2. Complete Description of Merchandise: Include the 10 digit HTS
category, the ASTM or equivalent grade, and the width and thickness
of merchandise.
3. Quantity: Indicate in metric tons.
4 F.O.B. Sales Value: Indicate value and currency used.
5. Unit Price: Indicate unit price per metric ton, currency used,
and reference price
6. Date of Sale: The date all essential terms of the order (i.e,
price and quantity) become fixed.
7. Sales Order Number(s): Indicate the number(s) relating to each
sale and/or entry.
8. Date of Export: Date the Export License is issued.

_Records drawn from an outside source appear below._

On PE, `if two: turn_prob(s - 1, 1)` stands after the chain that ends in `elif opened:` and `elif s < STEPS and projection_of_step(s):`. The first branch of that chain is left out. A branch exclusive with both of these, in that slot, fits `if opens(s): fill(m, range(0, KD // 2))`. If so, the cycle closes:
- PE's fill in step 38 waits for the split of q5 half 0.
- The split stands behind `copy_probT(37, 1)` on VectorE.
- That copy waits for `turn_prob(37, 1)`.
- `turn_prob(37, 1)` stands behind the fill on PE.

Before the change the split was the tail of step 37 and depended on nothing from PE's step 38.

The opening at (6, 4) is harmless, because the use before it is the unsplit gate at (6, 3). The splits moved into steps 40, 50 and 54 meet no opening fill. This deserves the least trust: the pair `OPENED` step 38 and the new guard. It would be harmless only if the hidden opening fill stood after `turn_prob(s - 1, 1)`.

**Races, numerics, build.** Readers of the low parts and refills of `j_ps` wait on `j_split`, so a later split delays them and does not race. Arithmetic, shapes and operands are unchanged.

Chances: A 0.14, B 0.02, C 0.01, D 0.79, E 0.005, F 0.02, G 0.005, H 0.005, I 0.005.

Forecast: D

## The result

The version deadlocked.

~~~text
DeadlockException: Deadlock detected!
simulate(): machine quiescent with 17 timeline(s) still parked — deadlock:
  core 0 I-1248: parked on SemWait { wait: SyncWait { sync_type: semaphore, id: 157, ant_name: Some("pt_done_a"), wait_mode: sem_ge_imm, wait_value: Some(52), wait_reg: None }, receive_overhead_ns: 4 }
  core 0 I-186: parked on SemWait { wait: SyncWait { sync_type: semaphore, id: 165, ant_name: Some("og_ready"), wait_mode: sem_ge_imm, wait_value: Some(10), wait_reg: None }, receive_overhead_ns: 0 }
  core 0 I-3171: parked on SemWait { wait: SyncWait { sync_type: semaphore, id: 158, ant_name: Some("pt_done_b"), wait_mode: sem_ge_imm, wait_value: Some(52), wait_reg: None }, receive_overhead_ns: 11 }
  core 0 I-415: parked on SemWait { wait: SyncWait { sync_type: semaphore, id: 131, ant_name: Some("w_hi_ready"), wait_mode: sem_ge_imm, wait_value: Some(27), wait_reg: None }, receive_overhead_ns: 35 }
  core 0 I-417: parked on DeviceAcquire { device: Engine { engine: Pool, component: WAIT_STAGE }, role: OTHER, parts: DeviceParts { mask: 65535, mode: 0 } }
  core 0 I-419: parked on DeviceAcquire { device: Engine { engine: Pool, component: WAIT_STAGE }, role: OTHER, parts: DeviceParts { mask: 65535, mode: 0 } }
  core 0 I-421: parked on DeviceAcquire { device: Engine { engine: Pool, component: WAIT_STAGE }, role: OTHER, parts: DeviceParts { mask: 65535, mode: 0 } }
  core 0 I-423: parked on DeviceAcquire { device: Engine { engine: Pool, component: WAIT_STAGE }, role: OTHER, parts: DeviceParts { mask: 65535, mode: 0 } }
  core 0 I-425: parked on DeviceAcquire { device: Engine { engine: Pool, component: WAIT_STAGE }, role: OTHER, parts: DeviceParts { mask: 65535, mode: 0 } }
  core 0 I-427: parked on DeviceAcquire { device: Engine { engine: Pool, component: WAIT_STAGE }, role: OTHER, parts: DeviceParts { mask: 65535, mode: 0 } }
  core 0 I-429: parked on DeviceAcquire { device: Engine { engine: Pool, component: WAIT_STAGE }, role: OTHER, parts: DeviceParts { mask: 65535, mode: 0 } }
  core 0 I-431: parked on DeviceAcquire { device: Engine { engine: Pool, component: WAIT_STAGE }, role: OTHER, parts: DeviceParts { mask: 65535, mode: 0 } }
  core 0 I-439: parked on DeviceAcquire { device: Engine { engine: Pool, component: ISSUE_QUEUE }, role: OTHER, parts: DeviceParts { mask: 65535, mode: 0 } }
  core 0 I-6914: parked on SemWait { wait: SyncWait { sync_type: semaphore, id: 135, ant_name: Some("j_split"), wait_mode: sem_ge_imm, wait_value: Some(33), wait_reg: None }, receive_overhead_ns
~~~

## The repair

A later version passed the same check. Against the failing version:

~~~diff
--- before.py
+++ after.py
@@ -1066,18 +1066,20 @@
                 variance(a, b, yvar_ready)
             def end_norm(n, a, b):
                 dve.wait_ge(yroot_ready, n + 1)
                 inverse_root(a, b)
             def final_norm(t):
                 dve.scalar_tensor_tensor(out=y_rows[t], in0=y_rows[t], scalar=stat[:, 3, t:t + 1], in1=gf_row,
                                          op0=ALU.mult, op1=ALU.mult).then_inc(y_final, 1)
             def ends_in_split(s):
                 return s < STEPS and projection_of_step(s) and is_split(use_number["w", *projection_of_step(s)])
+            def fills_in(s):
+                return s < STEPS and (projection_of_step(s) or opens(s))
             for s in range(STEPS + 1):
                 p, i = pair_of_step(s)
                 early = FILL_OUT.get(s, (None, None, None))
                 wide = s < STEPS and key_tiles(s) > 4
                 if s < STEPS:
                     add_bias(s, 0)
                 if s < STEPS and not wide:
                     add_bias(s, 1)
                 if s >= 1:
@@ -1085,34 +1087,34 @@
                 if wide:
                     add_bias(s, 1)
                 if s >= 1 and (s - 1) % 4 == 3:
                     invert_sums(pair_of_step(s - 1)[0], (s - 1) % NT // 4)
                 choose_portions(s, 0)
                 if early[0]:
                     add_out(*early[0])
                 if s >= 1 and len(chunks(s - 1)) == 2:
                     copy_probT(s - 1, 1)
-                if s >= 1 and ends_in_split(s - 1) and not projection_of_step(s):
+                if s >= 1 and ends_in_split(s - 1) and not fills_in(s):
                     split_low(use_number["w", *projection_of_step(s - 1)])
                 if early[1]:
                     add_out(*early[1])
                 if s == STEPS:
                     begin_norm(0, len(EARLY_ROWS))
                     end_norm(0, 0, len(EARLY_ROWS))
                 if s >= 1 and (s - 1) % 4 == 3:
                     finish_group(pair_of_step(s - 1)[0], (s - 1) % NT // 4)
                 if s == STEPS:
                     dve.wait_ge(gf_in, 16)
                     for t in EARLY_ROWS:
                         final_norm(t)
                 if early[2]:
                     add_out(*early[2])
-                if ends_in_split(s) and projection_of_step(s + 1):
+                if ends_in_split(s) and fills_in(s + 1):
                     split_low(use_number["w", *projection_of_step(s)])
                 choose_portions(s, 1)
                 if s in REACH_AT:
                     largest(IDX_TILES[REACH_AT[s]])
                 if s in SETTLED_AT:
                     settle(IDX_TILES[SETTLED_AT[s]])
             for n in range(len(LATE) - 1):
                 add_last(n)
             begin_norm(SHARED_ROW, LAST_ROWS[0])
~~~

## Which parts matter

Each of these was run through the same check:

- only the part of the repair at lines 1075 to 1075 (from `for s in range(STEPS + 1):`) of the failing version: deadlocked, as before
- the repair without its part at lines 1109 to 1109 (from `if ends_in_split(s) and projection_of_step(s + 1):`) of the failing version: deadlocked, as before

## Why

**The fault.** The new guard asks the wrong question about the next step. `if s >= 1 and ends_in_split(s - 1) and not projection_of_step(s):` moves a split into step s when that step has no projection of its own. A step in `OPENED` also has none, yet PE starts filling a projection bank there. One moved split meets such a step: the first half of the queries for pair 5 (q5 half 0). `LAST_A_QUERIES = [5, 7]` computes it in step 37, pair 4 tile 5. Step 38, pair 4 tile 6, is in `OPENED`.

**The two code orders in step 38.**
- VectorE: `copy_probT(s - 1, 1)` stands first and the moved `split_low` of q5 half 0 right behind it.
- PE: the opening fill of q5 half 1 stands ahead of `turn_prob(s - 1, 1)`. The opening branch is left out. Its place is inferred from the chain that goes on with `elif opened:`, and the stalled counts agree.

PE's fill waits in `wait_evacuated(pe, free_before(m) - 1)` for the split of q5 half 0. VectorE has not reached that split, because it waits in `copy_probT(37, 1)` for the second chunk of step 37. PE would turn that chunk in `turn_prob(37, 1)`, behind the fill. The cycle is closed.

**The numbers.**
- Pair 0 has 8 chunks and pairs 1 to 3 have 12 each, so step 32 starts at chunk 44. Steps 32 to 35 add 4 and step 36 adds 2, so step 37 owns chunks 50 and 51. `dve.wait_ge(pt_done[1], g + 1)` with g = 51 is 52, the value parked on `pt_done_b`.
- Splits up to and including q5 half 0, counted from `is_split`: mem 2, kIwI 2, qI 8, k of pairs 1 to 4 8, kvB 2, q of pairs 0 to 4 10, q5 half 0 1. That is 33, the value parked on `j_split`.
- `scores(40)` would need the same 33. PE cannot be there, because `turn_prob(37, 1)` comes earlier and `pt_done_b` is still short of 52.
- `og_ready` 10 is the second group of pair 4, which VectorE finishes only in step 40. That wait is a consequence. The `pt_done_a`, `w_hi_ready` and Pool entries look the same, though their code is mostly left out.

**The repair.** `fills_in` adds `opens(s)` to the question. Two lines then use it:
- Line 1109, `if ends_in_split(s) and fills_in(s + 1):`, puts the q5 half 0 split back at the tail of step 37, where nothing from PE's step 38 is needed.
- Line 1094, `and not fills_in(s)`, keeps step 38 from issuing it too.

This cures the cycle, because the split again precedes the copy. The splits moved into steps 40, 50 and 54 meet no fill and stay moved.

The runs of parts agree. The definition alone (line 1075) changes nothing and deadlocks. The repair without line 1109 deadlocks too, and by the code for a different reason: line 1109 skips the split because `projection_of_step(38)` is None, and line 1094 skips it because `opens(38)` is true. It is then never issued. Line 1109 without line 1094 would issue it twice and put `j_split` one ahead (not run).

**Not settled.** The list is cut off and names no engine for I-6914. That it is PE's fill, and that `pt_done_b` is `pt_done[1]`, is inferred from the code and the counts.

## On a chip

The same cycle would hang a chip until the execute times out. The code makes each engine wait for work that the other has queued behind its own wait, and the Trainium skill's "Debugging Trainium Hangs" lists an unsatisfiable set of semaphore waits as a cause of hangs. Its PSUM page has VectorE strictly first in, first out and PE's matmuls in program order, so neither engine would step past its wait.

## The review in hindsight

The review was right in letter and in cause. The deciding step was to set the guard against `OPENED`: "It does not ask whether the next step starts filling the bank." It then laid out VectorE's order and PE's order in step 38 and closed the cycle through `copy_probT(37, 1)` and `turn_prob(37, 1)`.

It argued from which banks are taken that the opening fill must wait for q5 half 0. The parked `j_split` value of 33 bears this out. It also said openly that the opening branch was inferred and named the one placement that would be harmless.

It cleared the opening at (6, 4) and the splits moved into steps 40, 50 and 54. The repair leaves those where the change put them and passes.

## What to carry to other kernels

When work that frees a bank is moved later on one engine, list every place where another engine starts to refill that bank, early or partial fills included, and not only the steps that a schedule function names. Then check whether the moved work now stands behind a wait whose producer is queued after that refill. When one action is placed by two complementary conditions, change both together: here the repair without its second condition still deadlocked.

9. Date of Entry: Date the merchandise entered the United States or
the date book transfer took place.
10. Importer of Record: Name and address.
11. Trading Company: Name and address of trading company involved in
sale.
12. Customer: Name and address of the first unaffiliated party
purchasing from the Brazilian exporter.
13. Customer Relationship: Indicate whether the customer is
affiliated or unaffiliated to the Brazilian exporter.
14. Allocation to Exporter: Indicate the total amount of quota
allocated to the individual exporter during the Relevant Period.
15. Allocation Remaining: Indicate the remaining export limit
allocation available to the individual exporter during the export
limit period.
16. Destination: The complete name and address of the first
unaffiliated purchaser.
17. Other: The identity of any party(ies) in the transaction chain
between the producer and the first unaffiliated purchaser.
List of Heat Numbers
The GOB's license issuing authority shall ensure that all
shipments of Hot-Rolled Steel exported to the United States pursuant
to this Agreement, shall be accompanied by a list of heat numbers
under the shipment. The GOB's license issuing authority understands
that DOC intends to fully verify this data during verifications.